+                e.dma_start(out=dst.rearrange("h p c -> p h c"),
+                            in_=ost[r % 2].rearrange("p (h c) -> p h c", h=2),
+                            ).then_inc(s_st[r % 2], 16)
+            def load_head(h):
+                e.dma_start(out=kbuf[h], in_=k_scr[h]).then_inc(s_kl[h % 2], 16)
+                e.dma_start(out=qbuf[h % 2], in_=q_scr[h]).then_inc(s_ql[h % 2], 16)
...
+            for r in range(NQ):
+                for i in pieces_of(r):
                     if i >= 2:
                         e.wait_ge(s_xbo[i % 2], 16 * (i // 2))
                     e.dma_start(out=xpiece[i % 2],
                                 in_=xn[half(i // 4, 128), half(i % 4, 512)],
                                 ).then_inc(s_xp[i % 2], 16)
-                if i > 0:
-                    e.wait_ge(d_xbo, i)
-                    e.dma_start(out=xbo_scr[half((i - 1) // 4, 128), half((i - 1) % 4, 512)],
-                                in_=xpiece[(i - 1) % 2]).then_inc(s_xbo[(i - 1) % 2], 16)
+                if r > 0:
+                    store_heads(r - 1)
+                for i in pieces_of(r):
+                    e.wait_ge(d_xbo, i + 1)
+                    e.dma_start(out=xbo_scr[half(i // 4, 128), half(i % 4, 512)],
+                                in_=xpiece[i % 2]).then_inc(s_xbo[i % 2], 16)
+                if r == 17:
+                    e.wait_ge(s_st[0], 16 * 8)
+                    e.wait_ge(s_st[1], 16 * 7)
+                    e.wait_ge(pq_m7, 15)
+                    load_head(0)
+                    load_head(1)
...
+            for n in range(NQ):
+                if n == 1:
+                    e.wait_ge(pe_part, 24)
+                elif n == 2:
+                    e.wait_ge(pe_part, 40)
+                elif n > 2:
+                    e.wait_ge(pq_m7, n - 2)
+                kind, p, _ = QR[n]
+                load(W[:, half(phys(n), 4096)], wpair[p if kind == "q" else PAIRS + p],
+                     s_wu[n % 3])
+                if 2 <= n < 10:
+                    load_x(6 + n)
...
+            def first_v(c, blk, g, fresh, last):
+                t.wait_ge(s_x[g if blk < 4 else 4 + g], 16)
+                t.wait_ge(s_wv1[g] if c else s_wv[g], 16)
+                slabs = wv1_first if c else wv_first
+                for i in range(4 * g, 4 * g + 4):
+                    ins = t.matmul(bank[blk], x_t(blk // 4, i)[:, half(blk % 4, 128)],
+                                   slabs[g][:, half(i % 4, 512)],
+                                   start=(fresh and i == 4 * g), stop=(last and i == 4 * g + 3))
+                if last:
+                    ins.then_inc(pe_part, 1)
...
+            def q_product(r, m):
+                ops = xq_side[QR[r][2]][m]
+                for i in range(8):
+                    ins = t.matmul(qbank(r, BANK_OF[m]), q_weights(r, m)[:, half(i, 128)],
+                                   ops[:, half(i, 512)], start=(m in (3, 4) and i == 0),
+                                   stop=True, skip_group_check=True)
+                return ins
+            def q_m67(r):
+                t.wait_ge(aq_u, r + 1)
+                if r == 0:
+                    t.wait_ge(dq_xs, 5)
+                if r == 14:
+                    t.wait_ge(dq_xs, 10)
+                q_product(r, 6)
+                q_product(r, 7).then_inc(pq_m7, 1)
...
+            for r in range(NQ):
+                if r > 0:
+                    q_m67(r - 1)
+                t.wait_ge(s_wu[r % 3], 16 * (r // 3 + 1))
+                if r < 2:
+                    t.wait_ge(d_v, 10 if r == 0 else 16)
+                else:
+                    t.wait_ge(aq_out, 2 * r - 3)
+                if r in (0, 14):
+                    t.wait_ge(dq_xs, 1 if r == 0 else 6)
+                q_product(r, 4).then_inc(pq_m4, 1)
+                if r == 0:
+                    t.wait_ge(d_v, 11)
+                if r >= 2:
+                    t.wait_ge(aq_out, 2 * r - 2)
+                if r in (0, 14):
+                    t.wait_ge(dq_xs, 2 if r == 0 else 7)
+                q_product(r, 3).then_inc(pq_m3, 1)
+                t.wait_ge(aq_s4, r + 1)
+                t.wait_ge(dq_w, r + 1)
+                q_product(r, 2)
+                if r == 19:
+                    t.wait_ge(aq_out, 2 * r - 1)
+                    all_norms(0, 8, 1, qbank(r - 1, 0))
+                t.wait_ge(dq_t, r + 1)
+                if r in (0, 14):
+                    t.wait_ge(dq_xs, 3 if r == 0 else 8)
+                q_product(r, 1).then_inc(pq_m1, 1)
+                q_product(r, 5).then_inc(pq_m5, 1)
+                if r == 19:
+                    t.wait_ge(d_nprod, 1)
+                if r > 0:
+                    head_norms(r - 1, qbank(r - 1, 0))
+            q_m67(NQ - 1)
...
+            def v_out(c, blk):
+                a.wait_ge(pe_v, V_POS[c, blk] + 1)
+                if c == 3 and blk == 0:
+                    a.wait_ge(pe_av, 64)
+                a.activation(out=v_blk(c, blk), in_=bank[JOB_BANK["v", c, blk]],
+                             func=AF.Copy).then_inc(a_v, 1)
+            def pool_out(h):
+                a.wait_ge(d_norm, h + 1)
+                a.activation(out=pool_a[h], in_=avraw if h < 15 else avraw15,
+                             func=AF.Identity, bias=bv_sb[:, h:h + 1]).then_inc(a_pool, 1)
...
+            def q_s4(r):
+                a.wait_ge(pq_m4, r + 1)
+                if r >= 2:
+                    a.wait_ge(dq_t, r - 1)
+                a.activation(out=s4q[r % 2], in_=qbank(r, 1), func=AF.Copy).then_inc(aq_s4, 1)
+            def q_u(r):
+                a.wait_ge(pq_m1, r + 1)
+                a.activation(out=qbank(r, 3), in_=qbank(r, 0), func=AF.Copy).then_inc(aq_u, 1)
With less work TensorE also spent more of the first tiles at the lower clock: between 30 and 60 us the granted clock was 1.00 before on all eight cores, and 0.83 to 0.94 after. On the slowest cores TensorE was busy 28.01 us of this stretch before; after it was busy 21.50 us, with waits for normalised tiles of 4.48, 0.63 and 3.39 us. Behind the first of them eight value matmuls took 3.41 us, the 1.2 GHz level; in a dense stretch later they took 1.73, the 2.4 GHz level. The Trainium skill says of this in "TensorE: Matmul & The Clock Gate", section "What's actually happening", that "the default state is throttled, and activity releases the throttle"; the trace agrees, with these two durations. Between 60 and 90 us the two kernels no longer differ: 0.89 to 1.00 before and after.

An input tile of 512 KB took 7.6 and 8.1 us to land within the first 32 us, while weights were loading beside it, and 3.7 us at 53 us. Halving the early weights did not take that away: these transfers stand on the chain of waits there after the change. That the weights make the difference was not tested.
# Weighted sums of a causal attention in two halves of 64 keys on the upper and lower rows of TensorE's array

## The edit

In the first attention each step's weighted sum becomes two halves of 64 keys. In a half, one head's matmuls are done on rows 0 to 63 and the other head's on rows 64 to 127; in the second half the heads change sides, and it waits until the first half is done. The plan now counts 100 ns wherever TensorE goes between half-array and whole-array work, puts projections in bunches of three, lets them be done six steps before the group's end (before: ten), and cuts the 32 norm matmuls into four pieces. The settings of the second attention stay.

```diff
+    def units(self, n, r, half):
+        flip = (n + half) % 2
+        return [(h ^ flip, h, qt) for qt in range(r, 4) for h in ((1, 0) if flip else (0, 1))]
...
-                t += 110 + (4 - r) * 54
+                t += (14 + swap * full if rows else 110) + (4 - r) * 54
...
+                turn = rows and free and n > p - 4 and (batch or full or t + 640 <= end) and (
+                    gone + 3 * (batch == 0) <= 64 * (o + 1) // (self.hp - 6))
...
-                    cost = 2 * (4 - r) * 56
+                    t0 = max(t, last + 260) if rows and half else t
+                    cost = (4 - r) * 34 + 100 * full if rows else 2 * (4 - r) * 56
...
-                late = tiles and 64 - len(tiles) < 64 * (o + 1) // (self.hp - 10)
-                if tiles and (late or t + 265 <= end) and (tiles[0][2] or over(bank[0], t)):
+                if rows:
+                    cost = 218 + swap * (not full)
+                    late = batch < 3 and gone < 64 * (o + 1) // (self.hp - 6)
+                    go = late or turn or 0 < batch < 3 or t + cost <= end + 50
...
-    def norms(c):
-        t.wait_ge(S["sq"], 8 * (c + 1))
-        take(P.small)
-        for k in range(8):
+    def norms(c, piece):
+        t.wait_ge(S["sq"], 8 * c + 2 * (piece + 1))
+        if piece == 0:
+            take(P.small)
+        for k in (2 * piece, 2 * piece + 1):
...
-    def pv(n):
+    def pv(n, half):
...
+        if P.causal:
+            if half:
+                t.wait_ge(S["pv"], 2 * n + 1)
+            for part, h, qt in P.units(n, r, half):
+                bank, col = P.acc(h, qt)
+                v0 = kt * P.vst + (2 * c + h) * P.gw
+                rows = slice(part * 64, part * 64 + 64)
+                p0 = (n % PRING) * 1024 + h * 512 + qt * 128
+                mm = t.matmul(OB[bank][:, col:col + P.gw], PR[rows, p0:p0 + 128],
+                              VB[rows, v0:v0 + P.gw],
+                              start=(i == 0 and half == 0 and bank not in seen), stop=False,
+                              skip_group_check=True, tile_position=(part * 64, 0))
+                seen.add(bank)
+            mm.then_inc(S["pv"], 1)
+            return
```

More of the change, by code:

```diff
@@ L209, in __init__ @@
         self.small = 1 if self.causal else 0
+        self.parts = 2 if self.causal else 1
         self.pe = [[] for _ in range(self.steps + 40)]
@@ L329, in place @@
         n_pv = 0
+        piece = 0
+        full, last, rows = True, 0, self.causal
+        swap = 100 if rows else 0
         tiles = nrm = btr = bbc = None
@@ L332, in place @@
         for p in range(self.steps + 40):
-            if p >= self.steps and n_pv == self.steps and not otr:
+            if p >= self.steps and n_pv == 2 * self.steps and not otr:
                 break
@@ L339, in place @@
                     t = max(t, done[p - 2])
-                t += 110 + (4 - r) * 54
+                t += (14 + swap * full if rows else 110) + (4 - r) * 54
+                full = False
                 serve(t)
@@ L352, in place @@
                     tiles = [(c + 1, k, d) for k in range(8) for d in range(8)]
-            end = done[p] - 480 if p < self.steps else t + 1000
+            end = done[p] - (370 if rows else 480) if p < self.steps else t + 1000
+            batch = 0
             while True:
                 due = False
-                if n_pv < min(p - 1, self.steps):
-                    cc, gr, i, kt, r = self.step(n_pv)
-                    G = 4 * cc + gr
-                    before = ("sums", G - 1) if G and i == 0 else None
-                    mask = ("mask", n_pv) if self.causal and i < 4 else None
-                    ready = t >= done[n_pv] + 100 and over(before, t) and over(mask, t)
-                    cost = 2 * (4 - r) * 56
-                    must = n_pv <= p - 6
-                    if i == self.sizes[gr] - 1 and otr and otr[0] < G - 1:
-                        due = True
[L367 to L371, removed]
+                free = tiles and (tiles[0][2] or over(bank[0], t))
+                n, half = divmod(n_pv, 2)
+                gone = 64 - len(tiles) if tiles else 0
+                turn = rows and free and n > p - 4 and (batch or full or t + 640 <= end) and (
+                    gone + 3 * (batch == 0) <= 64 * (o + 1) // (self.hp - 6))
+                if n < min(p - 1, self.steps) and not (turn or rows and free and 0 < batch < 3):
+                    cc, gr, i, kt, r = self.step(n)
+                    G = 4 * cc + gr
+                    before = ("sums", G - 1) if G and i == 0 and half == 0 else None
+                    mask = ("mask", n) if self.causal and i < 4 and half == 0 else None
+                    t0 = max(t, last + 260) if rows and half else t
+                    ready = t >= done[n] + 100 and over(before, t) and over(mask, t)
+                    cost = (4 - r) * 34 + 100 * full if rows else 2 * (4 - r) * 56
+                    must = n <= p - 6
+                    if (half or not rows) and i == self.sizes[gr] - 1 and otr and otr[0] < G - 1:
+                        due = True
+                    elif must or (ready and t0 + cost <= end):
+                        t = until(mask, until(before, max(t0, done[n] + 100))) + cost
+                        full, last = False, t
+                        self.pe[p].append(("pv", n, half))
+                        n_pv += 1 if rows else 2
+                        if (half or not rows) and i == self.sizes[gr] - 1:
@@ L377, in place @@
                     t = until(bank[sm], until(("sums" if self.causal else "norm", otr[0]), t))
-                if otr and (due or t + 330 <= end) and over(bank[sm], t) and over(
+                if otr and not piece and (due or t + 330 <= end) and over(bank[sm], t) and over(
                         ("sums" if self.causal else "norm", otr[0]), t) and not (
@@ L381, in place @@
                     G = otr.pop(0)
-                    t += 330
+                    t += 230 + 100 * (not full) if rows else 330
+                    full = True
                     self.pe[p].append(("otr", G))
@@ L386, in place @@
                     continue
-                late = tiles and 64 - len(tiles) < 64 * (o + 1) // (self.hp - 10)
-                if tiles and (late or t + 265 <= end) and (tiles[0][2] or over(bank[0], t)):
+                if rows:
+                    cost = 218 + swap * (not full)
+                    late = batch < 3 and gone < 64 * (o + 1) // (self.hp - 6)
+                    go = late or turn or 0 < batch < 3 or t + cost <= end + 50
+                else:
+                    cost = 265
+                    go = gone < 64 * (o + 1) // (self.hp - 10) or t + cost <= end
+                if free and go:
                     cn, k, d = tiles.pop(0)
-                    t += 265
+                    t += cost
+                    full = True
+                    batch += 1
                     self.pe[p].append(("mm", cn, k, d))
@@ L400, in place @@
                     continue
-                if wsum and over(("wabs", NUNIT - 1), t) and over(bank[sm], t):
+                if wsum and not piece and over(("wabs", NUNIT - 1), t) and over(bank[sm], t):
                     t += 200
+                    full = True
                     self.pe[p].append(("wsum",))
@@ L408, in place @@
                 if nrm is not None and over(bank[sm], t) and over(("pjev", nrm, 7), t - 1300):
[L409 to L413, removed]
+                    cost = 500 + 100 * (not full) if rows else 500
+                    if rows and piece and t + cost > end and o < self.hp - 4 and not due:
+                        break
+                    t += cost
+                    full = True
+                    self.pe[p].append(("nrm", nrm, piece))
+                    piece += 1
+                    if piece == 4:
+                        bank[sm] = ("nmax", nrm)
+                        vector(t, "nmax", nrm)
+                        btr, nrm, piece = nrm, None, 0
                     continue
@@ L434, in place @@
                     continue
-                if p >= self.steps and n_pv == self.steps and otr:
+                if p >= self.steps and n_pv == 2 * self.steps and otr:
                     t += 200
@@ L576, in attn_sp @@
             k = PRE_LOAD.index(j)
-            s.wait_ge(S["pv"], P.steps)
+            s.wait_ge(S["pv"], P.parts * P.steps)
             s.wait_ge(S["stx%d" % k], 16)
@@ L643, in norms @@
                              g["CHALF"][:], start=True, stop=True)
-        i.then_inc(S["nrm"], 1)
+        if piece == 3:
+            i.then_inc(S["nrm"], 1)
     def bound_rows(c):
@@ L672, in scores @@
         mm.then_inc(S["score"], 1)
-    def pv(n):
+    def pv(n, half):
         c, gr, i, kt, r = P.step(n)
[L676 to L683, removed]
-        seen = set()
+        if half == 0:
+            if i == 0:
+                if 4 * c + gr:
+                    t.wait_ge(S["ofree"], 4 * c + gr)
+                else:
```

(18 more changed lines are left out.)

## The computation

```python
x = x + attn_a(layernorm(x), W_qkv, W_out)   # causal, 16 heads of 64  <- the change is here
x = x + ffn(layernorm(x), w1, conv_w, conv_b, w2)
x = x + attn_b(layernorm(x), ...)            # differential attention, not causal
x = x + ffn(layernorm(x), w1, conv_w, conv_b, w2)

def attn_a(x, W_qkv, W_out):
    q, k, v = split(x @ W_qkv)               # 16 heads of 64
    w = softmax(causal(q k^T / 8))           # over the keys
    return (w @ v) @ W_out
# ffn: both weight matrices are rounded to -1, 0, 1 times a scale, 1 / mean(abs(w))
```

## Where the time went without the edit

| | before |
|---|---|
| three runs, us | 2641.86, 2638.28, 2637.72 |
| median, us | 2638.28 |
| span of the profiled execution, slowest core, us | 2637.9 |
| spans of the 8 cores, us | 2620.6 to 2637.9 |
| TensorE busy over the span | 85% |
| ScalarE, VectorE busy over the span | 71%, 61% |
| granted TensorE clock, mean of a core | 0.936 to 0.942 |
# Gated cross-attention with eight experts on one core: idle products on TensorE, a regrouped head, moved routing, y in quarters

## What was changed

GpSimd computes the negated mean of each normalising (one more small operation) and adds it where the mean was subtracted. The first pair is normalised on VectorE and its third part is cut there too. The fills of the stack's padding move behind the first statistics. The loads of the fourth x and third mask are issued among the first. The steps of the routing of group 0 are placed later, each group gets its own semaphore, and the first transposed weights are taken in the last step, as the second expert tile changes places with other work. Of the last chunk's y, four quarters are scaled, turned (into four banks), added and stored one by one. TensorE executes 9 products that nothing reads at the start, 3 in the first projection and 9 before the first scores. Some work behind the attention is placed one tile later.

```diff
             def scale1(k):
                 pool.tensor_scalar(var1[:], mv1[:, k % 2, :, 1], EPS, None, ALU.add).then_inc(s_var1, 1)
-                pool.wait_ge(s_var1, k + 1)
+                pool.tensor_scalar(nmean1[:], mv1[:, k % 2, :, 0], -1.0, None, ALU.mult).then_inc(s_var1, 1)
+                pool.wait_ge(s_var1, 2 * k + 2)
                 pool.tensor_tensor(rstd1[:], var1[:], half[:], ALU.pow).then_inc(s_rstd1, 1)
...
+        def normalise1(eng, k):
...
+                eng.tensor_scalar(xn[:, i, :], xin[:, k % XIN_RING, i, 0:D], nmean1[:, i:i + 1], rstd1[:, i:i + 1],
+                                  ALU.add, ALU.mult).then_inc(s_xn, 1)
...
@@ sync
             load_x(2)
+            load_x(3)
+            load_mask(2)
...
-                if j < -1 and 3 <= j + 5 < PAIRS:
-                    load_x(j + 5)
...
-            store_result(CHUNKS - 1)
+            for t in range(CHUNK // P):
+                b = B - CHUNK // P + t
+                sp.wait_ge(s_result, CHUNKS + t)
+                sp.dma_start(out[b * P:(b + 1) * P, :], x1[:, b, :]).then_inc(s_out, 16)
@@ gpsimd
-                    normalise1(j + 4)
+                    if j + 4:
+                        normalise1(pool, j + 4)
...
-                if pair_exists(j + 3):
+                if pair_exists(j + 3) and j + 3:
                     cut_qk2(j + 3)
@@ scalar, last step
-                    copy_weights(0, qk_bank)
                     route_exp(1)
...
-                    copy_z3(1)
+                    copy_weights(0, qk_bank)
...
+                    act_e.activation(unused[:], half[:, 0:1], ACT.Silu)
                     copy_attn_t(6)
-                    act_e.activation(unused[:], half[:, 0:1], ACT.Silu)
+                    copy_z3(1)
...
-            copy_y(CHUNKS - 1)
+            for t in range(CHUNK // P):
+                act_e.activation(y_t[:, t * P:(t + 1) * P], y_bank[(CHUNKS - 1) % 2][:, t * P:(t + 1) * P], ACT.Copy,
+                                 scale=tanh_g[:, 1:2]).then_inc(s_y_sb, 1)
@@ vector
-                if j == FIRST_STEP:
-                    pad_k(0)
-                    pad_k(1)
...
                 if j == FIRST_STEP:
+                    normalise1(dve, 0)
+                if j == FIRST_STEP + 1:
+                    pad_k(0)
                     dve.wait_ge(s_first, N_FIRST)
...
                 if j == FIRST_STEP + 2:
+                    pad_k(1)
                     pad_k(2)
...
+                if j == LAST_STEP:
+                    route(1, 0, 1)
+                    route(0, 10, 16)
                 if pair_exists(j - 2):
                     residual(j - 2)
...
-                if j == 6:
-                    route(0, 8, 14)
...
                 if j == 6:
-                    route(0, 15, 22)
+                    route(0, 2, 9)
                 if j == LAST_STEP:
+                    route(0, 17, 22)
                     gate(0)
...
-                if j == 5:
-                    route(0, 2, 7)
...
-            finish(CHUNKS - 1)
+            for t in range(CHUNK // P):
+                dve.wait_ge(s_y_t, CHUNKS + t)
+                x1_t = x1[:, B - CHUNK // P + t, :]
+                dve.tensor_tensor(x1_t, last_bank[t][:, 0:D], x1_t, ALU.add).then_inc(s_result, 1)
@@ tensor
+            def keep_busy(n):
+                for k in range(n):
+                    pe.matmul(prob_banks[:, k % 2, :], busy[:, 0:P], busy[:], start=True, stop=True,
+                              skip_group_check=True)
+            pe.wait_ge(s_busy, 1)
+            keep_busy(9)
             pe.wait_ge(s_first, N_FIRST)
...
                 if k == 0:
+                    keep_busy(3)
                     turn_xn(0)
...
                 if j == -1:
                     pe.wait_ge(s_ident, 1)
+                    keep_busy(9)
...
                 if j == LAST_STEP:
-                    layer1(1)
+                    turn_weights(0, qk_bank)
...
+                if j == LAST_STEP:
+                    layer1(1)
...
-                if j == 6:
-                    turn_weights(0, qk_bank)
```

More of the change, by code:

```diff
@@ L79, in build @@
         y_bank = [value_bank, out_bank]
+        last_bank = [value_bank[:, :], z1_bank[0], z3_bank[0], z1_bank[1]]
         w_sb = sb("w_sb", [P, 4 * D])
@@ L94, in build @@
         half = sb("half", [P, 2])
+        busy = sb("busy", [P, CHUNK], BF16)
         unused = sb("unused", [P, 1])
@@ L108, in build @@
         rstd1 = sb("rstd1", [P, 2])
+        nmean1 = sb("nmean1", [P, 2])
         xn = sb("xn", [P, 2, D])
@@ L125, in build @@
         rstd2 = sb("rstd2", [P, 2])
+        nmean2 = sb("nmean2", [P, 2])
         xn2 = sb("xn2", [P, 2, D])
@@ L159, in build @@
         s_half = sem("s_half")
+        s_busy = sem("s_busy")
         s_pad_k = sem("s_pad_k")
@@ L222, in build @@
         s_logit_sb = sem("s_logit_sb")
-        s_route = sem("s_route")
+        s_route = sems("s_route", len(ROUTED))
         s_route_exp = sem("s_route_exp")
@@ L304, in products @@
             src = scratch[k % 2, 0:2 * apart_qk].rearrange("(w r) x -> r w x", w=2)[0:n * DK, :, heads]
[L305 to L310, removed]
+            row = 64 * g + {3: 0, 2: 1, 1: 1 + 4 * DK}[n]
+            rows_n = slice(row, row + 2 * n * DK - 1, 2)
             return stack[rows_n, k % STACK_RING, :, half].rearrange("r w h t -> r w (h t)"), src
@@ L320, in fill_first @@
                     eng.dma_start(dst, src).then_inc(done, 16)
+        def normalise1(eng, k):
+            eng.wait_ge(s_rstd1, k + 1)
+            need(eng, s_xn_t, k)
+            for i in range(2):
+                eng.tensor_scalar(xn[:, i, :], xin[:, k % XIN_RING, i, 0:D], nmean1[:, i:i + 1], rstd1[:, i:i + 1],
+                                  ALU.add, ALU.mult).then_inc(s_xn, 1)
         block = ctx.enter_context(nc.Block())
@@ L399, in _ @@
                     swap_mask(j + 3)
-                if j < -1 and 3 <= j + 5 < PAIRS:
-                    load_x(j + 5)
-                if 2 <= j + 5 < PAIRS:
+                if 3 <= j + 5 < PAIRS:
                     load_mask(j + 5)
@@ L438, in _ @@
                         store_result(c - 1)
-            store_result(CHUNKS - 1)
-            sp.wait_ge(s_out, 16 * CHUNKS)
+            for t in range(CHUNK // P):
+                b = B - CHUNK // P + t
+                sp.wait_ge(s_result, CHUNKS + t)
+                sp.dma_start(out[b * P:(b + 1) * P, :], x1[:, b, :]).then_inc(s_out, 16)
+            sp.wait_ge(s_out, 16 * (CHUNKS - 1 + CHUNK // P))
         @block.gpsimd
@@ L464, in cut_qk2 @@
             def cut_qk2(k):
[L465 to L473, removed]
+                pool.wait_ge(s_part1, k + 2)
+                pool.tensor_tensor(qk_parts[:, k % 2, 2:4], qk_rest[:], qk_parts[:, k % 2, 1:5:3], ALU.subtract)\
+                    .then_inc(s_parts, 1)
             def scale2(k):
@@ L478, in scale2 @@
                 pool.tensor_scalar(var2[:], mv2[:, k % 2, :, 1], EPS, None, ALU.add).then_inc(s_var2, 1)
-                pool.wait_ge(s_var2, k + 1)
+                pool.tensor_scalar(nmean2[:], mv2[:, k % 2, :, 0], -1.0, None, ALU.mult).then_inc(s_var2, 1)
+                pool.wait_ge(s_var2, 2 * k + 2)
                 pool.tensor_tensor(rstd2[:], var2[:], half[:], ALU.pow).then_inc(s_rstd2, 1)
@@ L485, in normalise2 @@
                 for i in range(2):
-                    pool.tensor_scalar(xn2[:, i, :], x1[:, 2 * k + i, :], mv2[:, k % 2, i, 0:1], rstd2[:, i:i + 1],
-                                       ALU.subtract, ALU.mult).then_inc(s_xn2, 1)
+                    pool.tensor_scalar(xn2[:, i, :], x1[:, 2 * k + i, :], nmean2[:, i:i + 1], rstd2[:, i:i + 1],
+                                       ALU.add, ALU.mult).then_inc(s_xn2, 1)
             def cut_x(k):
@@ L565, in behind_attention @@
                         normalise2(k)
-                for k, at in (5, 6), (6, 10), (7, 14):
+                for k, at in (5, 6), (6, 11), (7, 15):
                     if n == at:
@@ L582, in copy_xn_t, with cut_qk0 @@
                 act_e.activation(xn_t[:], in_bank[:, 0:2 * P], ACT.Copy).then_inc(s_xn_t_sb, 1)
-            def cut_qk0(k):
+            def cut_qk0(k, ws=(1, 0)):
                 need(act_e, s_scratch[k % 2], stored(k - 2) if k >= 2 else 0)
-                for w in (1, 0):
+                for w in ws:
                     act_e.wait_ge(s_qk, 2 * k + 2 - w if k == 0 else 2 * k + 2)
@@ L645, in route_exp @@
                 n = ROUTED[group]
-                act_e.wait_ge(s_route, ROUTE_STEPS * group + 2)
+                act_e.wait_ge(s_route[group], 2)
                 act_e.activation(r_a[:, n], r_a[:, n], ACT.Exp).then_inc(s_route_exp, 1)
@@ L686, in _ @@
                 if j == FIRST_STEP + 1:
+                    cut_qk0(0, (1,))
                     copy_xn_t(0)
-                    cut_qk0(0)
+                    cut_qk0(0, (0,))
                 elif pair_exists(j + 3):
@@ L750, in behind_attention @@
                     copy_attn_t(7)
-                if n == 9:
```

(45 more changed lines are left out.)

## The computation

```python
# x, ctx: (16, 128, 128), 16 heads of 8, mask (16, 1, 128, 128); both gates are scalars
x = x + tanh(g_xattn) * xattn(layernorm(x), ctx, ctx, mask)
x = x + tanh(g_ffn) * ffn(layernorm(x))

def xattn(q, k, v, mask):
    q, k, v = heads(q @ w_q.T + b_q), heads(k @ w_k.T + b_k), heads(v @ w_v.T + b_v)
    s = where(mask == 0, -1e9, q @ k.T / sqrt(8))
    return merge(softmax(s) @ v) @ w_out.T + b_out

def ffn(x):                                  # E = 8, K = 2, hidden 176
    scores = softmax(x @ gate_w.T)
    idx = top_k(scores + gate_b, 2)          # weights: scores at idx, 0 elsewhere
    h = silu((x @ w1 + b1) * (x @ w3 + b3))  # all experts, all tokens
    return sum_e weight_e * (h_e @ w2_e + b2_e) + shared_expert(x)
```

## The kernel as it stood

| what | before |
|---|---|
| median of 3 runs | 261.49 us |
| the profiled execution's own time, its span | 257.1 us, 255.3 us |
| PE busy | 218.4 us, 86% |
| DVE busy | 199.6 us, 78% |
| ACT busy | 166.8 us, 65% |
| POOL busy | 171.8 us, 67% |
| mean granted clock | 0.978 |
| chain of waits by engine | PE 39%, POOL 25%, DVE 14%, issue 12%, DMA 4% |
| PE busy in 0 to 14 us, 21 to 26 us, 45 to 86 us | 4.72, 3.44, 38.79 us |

### Task goal
Please return all lines above in which the string "seen" is found.

### Answer
+                              start=(i == 0 and half == 0 and bank not in seen), stop=False,
+                seen.add(bank)
-        seen = set()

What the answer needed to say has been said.